La CAN féminine 2026, qui se déroule jusqu’au 17 août, est également un test pour les infrastructures sportives marocaines. Les stades de Rabat, Casablanca et Marrakech accueillent les rencontres, avec des enjeux logistiques importants, notamment en termes de sécurité et de transport. Le tournoi, qui réunit douze équipes, est par ailleurs un laboratoire pour l’organisation conjointe de la Coupe du monde 2030 avec l’Espagne et le Portugal. Les leçons tirées de cette CAN pourraient influencer les préparatifs du Mondial, dont la candidature marocaine reste en lice.


Abdellah Ouazane, une pépite marocaine sous les projecteurs espagnols

Le quotidien sportif espagnol Marca a consacré un article élogieux au jeune milieu offensif marocain Abdellah Ouazane, 17 ans, actuellement en pré-saison avec l’Ajax Amsterdam.
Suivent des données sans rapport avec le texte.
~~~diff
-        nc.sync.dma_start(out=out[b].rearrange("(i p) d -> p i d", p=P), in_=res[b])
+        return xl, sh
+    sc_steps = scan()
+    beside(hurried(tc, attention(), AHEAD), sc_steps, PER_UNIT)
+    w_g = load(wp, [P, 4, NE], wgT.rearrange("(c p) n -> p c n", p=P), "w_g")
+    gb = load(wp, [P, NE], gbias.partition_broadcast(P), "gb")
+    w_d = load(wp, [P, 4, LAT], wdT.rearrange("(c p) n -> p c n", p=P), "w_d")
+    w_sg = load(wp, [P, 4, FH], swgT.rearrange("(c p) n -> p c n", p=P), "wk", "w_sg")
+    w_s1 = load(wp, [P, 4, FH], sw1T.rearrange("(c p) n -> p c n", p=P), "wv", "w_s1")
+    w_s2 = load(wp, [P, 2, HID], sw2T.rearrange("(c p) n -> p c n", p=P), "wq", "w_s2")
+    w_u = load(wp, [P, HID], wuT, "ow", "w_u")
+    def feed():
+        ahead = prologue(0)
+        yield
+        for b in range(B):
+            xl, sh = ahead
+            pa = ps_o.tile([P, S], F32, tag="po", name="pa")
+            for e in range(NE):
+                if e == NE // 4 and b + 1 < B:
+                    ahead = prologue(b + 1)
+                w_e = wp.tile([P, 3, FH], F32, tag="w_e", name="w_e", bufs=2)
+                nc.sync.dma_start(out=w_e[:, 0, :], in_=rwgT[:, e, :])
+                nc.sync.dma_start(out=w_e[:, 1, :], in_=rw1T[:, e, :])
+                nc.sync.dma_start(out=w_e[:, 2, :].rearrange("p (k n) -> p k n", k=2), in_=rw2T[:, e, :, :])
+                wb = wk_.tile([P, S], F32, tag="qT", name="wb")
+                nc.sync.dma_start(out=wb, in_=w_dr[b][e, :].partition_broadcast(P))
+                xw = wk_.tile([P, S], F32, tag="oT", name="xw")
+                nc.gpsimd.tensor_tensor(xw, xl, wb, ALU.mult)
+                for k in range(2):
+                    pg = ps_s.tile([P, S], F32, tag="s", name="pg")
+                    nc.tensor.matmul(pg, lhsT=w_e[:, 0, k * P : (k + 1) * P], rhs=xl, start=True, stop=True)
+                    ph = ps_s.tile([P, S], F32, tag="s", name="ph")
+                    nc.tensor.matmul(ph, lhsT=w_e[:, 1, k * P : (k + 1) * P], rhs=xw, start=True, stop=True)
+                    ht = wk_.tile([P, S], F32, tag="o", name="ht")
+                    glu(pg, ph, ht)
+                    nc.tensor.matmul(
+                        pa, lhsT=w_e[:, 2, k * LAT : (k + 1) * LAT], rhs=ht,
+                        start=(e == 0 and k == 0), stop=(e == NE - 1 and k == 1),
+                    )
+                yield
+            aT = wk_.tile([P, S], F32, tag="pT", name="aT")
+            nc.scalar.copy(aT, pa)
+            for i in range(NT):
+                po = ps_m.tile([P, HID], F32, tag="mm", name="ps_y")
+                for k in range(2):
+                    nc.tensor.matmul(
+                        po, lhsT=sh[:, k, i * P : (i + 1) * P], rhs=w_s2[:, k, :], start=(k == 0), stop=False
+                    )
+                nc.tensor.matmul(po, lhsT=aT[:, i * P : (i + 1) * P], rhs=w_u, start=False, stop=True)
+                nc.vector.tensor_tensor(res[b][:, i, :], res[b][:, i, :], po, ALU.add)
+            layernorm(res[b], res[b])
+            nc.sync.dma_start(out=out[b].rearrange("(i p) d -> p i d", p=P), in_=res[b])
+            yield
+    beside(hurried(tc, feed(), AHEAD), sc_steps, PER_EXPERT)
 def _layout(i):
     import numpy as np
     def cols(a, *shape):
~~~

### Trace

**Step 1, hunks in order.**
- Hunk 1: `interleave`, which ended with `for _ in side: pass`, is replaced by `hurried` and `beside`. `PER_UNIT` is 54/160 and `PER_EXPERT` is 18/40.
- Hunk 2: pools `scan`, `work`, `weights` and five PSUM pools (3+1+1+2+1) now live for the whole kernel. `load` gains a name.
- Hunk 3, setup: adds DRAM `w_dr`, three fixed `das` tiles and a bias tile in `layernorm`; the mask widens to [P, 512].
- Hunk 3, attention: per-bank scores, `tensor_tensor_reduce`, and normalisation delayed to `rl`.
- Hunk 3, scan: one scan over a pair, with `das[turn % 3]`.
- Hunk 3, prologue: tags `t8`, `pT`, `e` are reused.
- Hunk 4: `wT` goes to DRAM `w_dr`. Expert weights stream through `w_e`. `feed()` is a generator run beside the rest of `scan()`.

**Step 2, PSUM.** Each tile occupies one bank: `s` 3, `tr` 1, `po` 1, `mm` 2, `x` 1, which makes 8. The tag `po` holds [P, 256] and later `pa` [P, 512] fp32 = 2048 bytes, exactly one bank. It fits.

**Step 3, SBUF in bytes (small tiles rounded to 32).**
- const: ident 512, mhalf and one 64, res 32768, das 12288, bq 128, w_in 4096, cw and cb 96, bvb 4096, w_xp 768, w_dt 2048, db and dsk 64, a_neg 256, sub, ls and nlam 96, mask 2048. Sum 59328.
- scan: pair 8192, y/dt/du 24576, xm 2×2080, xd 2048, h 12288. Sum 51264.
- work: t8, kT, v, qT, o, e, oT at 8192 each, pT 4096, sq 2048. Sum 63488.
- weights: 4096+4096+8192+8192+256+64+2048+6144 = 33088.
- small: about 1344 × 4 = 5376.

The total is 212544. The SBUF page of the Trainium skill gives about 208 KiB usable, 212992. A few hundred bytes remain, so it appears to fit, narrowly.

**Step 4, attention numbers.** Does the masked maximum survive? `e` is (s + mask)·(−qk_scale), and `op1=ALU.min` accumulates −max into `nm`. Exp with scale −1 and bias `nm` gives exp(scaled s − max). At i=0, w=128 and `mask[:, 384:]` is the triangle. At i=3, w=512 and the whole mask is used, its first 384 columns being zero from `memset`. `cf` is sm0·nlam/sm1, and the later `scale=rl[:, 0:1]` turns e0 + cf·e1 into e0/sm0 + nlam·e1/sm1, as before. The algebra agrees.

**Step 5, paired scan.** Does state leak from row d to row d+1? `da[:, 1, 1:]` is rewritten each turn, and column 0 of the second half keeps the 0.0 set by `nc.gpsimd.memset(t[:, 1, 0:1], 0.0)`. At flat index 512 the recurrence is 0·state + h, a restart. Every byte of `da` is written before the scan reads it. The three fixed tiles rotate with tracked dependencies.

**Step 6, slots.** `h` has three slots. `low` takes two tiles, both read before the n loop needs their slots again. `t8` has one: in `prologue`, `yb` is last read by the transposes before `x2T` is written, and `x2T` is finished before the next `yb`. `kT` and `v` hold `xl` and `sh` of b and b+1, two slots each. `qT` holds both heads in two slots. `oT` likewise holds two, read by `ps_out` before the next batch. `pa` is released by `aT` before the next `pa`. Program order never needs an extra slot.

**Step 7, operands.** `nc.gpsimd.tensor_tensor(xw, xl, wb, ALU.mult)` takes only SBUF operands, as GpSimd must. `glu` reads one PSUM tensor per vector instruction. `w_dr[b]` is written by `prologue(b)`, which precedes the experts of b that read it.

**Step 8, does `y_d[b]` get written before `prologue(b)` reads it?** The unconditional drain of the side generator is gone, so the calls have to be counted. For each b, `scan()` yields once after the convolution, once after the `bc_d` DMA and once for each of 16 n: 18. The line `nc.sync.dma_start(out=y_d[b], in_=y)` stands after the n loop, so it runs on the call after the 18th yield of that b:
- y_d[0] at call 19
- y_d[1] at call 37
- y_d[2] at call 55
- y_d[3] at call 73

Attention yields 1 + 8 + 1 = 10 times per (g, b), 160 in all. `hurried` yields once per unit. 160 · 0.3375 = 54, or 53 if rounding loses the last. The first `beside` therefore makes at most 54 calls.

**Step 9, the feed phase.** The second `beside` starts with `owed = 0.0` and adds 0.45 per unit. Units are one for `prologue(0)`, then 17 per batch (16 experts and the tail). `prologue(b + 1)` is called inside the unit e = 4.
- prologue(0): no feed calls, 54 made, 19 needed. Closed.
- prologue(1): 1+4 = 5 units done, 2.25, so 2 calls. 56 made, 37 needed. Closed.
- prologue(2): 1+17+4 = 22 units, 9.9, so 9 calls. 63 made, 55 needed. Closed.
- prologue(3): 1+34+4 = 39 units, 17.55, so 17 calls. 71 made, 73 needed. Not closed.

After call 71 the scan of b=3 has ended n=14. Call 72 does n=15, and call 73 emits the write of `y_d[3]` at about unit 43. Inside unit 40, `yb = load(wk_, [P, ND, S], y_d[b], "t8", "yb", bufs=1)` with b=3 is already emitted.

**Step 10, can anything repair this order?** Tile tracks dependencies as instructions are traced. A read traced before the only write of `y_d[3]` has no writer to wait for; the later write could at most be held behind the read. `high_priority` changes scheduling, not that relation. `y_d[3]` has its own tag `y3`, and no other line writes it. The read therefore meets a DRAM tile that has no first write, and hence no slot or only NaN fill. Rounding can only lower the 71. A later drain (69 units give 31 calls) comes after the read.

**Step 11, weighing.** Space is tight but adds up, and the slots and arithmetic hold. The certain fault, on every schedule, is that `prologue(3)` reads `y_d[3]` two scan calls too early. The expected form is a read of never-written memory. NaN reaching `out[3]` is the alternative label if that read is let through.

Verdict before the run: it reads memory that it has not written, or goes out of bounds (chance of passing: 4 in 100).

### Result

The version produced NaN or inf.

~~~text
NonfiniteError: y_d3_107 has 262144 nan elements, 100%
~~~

Qualifié de "diamant brut" par le journal, Ouazane est présenté comme l’une des futures stars du football mondial, avec un potentiel suffisant pour briller lors de la Coupe du monde 2030, dont le Maroc est co-organisateur. Marca souligne sa polyvalence tactique, son sens du but (il a été aligné à plusieurs postes lors des matchs amicaux) et sa maturité précoce, des qualités qui lui ont valu 227 minutes de jeu avec l’équipe première de l’Ajax lors de la pré-saison.

Cette reconnaissance médiatique internationale intervient alors que le Maroc mise de plus en plus sur la formation de jeunes talents pour renforcer sa sélection nationale. Ouazane, formé au centre de formation de l’Ajax, incarne cette nouvelle génération de joueurs binationaux qui choisissent de représenter le Maroc, malgré des sollicitations potentielles d’autres sélections. Son profil technique et son adaptation rapide au haut niveau européen en font un atout pour les Lionceaux de l’Atlas, l’équipe des moins de 20 ans, et potentiellement pour l’équipe A dans les années à venir.

La montée en puissance de Ouazane s’inscrit dans une dynamique plus large du football marocain, qui a vu émerger plusieurs jeunes joueurs talentueux ces dernières années. Cependant, cette réussite individuelle pose aussi la question de la pérennité de la formation locale. Alors que les clubs européens recrutent de plus en plus tôt les jeunes Africains, le Maroc doit trouver un équilibre entre exportation de talents et développement de son championnat national, la Botola Pro, pour éviter une fuite des compétences.


Ce qu’il faut retenir

  1. Une crise de confiance dans le volley-ball : La désertion de deux jeunes joueurs lors d’un stage aux Pays-Bas révèle les fragilités de l’encadrement des talents marocains à l’étranger. Cette affaire, qui n’est pas isolée, interroge la capacité des fédérations à protéger et retenir leurs athlètes, notamment dans des disciplines moins médiatisées que le football.
  2. La CAN féminine, un test pour le Maroc : Alors que la compétition bat son plein, les Lionnes de l’Atlas n’ont pas encore joué leur premier match. Leur performance sera scrutée, tant sur le plan sportif que logistique, dans la perspective de la Coupe du monde 2030. La mobilisation du public et la gestion des infrastructures restent des défis majeurs.
  3. Ouazane, symbole d’une nouvelle génération : La reconnaissance internationale du jeune milieu de l’Ajax illustre le potentiel des joueurs marocains formés à l’étranger. Cependant, cette réussite individuelle ne doit pas occulter les défis structurels du football local, notamment en matière de formation et de rétention des talents.
  4. Un été sportif sous tension : Entre compétitions internationales, désertions et émergence de nouveaux talents, le sport marocain traverse une période charnière. Les résultats de cet été pourraient influencer les orientations stratégiques des fédérations dans les années à venir.